Even in the town there was a profusion of flowers. This wisteria was lovely outside a shopping centre. (But that also grows on the coast.)

All in all a great excursion, marred by the lunch arrangements. We went to a Club which was catering for multiple tulip-watching coaches and it was rather a bun-fight!

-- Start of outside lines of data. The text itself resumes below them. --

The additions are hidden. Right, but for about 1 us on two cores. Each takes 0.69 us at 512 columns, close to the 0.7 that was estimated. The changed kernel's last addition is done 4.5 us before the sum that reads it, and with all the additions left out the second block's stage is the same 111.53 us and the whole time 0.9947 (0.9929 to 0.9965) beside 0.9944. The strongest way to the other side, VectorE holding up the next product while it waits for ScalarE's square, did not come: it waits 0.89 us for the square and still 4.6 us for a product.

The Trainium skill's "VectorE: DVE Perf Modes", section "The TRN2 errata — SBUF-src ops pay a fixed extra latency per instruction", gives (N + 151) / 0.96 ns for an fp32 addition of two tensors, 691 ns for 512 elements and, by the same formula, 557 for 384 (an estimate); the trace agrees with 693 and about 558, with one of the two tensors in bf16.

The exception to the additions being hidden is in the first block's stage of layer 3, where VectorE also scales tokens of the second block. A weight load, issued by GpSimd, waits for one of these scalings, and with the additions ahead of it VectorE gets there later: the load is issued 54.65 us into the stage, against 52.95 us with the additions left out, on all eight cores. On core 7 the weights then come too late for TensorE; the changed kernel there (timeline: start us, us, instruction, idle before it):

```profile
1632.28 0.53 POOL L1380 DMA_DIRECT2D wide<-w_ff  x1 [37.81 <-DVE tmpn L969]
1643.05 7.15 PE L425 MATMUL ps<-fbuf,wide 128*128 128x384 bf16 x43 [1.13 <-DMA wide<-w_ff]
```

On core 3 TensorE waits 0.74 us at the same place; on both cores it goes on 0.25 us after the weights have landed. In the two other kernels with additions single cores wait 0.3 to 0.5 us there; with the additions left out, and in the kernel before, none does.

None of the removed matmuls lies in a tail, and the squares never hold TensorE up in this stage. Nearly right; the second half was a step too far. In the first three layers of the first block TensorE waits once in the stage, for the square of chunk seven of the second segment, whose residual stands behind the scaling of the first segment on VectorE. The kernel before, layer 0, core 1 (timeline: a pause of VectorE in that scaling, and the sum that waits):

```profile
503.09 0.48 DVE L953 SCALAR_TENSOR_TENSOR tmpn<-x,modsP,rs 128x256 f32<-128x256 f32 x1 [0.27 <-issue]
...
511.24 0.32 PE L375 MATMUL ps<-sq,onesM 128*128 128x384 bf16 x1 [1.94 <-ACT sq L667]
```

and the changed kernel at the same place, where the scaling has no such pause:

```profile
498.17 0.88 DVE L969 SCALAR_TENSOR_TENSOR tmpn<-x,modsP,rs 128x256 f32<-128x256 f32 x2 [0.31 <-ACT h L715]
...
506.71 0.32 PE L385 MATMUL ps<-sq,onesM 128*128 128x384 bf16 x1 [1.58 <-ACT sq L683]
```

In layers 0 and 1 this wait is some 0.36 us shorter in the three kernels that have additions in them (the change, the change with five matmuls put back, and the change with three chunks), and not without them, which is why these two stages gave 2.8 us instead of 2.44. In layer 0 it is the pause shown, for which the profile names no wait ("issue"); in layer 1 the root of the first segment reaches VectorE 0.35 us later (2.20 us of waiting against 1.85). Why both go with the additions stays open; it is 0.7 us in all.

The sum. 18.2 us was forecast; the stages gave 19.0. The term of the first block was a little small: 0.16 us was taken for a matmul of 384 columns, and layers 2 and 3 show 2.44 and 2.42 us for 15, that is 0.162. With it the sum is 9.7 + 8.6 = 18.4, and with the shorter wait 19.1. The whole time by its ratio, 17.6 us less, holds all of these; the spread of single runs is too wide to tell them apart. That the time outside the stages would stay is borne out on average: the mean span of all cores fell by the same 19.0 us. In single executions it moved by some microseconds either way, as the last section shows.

Wednesday, September 28, 2011

Self Gratification




THREE WORD WEDNESDAY

SELF GRATIFICATION

Clearly, everything you write
Will not be greeted with delight.
Some may find it balderdash,
Some may say you have panache.
Fate cannot ever guarantee
Everyone liking what they see.
Some readers may be nauseated
And think your words are over-stated.
Others may cherish every word
And say the critics are absurd.
Write for yourself! You're sure to find
One or two of a similar mind.
You can't please everyone, that's true
So make a point of pleasing YOU!
*
----------------------------------------------------------

ACQUA DI PARMA.

Acqua di Parma! Surely that's ham!
(Which shows how ignorant I am!)
Who would want to smell of bacon!
(Surely you'd find yourself forsaken!)
Parma Ham! Not too alluring!
Even if the ham's been curing!
Imagine the man of your dreams, my dear,
Looking keen and hovering near!
Imagine him sniffing behind your ears
And suddenly bursting into tears!
'I hoped for carnation or, maybe, rose!
But now you see I'm holding my nose!
What next, I ask, have you in mind?
What other perfume will you find?
Rotten eggs? Or creosote?
Scent from the droppings of a goat?
I'm not prepared to take the chance!
This is the end of our great romance!'
*
But then I Googled and I found out
What Acqua di Parma is all about!
It's a perfume that's unisexed!
(Goodness! What will they think of next?)
Ladies wear it, so do men!
Good for the cockerel, good for the hen!
They say it's fresh, a sort of Cologne,
Something I really should have known!
So you're safe to dab it behind your ears
When George Clooney arrives! Three cheers!
Though, of course, he might get vexed
When he finds out you are unisexed!
*







cherish guarantee nausea

Knick-Knackatory


Behold a knick-knackatory!
Shown here in all its glory.
Part of a great collection,
Spreading in each direction.
If knick-knacks do it for you
And never, never bore you,
A room like this must delight you,
And other like-minds must fight you
For every piece of china
From every obscure designer.
Lots of this memorabilia
Simply could not be sillier
But sometimes there's a find
Which simply blows your mind.
You scour the markets daily,
Wasting your money gaily,
Hoping to find a knick or knack
That makes you the leader of the pack.
You'll build a knick-knackatory
And bask in reflected glory.
*

----------------------------------------------------
                                            Gerald Gee



HALF-WAY

Half-way between the mountains
Half-way to the sky,
The centre-piece stands proudly.
And watches the world go by.
*
---------------------------------------------
PS


It being the School Holidays at present (the end of Term Three), grandparenting is on the go. We had Greg's two little boys for a Sleepover on Monday night, and Rebecca brought Blake over, because she doesn't see as much of her nephews as she'd like to these days. The boys and Rebecca all enjoyed a game of 'Bother' and then we all had supper together. Here they all are enjoying a colouring session.At the appointed time both little boys went to bed like lambs and slept right through till 6.45 am. I'd expected to have to get up at dawn!


Next day we went into the Museum, by bus. I love this shot of the two cousins. Blake and Max, sitting together on the bus. Max apes Blake's every move!

And here they are enjoying one of our new Museum's child-friendly experiments. The mother and daughter on the right were not with us.